FIG. 172. Ichneumon.
The Hamster ([fig. 170.]) is the most famous and the most destructive rat that exists. The reason why we did not give its history among the other rats was because, at that time we had not been able to procure one of them; and we are now indebted for the knowledge we have acquired of it to the Marquis de Montmirail and M. de Waitz, who has sent us two living hamsters with an instructive memoir on their manners and natural habits. We fed one of these animals for many months, for the purpose of examining it with attention, and afterwards dissected it, in order to compare its internal structure with that of other rats, and observed, that in its interior parts it resembled more the water rat than any other animal; it resembled him also by the smallness of its eyes and the fineness of its hair; but its tail, instead of being long, is much shorter than that of the short-tailed field mouse, which, as we have already observed, greatly resembles the water-rat in its internal conformation. All these animals live under the earth, and seem to be animated with the same instinct. They have nearly the same habits, and particularly that of collecting corn, &c. and making great magazines in their holes: we shall, therefore, dwell much less on the resemblances of shape and dispositions, than upon differences which distinguished the hamster from all the other rats and mice, and field-mice, we have already spoken of.
Agricola is the first author who has given precise and particular indications of this animal.
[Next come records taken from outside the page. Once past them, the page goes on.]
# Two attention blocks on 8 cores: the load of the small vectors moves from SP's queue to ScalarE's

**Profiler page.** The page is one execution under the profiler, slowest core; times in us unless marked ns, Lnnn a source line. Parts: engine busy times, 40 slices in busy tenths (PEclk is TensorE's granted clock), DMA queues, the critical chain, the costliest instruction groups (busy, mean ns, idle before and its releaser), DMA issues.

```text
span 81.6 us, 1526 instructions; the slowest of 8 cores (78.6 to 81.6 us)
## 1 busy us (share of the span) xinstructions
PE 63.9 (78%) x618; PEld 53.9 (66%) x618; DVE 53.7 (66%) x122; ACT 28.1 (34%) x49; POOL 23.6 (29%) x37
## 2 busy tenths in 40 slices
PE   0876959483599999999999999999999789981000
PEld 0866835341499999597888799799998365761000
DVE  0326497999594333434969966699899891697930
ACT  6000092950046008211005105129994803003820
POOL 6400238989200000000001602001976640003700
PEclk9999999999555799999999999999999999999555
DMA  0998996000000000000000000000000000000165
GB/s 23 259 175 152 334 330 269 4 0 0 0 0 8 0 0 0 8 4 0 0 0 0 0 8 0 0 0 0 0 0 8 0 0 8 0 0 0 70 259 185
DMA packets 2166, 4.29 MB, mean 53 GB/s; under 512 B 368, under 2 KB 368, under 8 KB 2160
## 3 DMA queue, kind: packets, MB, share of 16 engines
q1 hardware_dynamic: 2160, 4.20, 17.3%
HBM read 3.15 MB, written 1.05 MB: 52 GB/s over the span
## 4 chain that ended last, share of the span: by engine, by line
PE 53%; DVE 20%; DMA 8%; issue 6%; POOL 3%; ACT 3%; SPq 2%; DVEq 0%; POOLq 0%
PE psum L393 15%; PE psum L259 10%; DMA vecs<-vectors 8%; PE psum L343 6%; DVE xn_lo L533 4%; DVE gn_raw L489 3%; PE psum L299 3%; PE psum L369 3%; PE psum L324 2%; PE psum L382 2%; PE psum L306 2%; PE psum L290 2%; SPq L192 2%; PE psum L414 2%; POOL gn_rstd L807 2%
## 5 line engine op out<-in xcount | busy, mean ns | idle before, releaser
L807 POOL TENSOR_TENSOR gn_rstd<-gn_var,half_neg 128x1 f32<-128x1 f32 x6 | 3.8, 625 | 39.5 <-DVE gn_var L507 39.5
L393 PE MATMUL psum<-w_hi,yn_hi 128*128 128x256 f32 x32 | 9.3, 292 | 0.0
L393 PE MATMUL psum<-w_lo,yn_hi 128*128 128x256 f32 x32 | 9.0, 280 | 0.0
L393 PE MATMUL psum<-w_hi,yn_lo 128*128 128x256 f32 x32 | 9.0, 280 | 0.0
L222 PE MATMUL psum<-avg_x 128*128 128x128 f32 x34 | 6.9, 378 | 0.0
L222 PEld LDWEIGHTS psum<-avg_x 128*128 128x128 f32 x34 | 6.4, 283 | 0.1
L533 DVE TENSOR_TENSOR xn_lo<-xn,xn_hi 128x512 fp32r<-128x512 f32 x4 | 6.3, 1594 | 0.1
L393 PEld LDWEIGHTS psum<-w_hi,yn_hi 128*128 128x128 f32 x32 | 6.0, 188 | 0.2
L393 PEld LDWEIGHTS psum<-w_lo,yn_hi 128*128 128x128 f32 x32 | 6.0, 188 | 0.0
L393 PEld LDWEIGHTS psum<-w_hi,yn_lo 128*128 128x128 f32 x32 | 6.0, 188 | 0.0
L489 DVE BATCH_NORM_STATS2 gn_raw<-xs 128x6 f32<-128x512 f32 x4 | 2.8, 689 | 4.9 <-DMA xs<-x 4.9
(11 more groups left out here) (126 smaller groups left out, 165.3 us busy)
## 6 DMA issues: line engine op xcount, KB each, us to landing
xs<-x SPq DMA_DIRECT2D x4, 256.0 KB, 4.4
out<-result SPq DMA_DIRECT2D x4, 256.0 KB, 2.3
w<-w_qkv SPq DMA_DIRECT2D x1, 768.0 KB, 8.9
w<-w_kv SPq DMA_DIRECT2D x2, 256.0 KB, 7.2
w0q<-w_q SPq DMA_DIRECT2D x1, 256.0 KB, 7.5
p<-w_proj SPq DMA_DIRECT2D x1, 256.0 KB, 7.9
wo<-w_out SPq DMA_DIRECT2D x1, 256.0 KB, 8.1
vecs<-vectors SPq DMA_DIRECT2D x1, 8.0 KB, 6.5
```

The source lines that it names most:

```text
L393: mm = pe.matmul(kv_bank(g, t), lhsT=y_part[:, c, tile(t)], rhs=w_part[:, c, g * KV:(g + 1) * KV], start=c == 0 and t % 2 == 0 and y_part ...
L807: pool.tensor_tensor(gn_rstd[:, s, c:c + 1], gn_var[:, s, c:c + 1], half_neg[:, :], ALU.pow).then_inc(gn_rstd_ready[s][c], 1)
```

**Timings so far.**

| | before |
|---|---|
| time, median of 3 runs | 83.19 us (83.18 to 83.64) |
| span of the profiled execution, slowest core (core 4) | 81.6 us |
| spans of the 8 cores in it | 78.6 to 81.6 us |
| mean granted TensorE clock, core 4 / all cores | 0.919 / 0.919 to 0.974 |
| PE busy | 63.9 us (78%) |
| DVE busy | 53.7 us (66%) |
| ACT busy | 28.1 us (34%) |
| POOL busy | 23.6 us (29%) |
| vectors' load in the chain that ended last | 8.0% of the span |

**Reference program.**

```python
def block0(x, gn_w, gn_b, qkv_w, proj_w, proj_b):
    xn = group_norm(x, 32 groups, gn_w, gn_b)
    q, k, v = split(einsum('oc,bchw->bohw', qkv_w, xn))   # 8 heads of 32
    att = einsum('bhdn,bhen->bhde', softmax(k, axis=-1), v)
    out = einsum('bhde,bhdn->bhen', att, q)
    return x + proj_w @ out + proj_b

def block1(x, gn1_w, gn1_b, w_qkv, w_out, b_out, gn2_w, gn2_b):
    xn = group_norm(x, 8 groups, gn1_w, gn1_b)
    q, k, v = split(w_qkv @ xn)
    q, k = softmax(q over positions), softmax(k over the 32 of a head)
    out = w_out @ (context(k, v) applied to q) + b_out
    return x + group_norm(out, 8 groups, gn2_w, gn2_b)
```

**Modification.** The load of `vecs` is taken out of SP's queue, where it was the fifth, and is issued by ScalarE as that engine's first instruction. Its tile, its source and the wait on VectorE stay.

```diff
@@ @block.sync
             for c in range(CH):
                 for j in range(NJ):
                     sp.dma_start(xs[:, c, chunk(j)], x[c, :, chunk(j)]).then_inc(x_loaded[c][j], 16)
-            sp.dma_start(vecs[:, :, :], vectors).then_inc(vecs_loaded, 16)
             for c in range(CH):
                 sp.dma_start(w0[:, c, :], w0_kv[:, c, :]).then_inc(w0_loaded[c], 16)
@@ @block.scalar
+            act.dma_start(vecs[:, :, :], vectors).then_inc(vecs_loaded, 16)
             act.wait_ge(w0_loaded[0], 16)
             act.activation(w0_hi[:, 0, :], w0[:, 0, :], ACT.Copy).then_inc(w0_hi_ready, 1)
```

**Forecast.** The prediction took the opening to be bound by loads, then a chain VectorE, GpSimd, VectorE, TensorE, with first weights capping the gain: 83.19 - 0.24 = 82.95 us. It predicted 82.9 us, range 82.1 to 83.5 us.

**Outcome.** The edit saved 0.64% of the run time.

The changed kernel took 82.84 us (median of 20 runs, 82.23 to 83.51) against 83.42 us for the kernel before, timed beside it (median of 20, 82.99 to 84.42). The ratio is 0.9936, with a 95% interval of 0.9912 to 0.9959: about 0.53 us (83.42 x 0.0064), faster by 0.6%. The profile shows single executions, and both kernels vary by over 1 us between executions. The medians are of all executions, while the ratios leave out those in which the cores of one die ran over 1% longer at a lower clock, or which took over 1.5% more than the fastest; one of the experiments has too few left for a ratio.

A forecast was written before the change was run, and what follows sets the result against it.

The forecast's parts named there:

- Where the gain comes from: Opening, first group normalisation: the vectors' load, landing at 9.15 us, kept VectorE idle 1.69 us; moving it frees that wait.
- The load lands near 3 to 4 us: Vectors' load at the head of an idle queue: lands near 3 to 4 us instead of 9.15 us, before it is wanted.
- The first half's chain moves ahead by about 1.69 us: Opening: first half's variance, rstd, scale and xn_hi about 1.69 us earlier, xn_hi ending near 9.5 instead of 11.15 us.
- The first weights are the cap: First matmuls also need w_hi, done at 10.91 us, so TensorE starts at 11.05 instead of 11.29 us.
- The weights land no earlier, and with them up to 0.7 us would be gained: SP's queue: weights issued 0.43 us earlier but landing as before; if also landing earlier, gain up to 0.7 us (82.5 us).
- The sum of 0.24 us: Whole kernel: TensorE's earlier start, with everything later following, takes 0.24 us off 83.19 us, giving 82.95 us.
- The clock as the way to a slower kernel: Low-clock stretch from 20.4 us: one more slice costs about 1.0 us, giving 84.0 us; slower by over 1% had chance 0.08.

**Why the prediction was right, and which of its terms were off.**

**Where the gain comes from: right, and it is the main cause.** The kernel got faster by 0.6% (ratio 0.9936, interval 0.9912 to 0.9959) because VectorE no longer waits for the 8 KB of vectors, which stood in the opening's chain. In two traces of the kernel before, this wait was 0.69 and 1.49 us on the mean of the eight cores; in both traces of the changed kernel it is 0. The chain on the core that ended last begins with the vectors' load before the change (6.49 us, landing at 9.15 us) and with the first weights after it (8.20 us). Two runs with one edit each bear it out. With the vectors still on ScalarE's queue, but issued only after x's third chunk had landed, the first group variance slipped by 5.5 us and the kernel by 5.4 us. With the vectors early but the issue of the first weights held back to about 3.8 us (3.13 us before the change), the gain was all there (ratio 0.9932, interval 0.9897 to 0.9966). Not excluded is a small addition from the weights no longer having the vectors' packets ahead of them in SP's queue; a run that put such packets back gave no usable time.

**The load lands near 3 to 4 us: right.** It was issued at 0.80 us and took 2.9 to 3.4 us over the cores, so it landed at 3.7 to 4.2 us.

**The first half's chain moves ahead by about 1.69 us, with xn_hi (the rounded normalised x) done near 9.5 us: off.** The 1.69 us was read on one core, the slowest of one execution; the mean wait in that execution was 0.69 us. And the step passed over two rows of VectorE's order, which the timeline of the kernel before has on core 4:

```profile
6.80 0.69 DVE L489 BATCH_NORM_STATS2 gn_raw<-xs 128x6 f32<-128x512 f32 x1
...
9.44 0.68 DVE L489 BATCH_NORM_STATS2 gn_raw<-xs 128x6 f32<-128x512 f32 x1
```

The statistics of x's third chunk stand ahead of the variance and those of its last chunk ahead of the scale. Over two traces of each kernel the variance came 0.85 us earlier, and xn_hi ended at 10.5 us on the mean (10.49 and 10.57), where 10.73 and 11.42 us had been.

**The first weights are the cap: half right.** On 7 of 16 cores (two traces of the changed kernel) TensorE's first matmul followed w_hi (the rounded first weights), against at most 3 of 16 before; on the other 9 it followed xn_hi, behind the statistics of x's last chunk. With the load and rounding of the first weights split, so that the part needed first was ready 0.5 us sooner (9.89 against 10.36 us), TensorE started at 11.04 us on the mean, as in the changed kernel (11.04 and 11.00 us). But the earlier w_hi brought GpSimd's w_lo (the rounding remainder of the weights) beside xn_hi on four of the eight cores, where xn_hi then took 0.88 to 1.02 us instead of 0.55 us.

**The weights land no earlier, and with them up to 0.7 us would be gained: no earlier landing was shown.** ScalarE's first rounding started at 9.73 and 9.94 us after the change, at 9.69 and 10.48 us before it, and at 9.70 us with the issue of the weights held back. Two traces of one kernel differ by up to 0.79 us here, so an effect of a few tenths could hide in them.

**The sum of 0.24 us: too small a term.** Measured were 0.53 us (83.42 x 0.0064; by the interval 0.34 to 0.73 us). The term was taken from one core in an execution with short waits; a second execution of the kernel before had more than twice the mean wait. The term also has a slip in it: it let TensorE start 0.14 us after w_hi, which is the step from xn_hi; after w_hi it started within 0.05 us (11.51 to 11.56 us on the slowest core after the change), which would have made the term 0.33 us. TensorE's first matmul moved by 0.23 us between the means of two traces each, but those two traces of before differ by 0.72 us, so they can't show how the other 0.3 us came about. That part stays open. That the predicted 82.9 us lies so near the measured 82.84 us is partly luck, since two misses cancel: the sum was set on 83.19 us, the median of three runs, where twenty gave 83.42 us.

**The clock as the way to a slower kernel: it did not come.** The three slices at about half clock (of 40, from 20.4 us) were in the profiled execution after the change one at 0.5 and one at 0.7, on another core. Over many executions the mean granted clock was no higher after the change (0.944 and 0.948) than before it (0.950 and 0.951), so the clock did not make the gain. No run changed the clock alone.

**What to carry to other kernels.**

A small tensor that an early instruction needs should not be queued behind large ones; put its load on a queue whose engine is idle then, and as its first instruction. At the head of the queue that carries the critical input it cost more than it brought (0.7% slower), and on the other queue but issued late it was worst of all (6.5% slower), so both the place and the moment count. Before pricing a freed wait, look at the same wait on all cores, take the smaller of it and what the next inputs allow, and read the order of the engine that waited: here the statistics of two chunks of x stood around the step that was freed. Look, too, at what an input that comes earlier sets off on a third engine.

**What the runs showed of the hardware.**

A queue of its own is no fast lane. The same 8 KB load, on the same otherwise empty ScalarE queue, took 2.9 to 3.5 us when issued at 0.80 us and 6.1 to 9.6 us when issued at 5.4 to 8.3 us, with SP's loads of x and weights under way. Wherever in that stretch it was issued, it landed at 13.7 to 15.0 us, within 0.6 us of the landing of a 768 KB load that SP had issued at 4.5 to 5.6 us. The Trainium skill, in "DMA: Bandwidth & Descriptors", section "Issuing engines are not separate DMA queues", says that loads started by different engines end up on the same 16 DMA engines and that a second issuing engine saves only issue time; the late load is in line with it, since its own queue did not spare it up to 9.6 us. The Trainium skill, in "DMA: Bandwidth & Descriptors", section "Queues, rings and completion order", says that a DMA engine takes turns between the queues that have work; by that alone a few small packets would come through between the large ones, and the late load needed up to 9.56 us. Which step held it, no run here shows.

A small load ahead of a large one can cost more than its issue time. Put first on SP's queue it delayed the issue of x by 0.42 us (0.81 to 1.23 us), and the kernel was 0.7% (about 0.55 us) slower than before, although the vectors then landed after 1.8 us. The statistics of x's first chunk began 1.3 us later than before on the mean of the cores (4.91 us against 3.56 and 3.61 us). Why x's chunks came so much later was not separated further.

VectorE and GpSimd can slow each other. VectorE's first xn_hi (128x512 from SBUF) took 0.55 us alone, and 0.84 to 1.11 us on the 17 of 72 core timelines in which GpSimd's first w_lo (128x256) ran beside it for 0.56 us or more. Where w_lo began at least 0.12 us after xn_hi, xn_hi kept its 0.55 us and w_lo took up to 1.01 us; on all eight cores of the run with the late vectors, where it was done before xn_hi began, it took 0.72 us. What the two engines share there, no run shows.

Fabricius added several facts, but Schwenckfeld has done more than all the rest; he dissected the hamster, and gave a description of it, which agrees almost entirely with ours; notwithstanding which he has not been quoted by naturalists of a more modern date, who have been contented with copying Gesner; and yet it is but justice to that author to remark, his observations are so full and correct, that by subjoining those of M. de Waitz we have whatever can be wished for on the subject of this animal.
“The habitations of the hamsters are of different constructions, according to the sex and age, and also according to the quality of the land. That of the male has an oblique passage, at the entrance of which is a quantity of earth thrown up. At a distance from the entrance there is a hole which descends perpendicularly into the chambers, or cavities of the habitation. There is no hillock of earth near this hole, which makes it probable that the oblique entrance is made hollow from the outside, and that the perpendicular hole is worked within-side from the bottom to the top.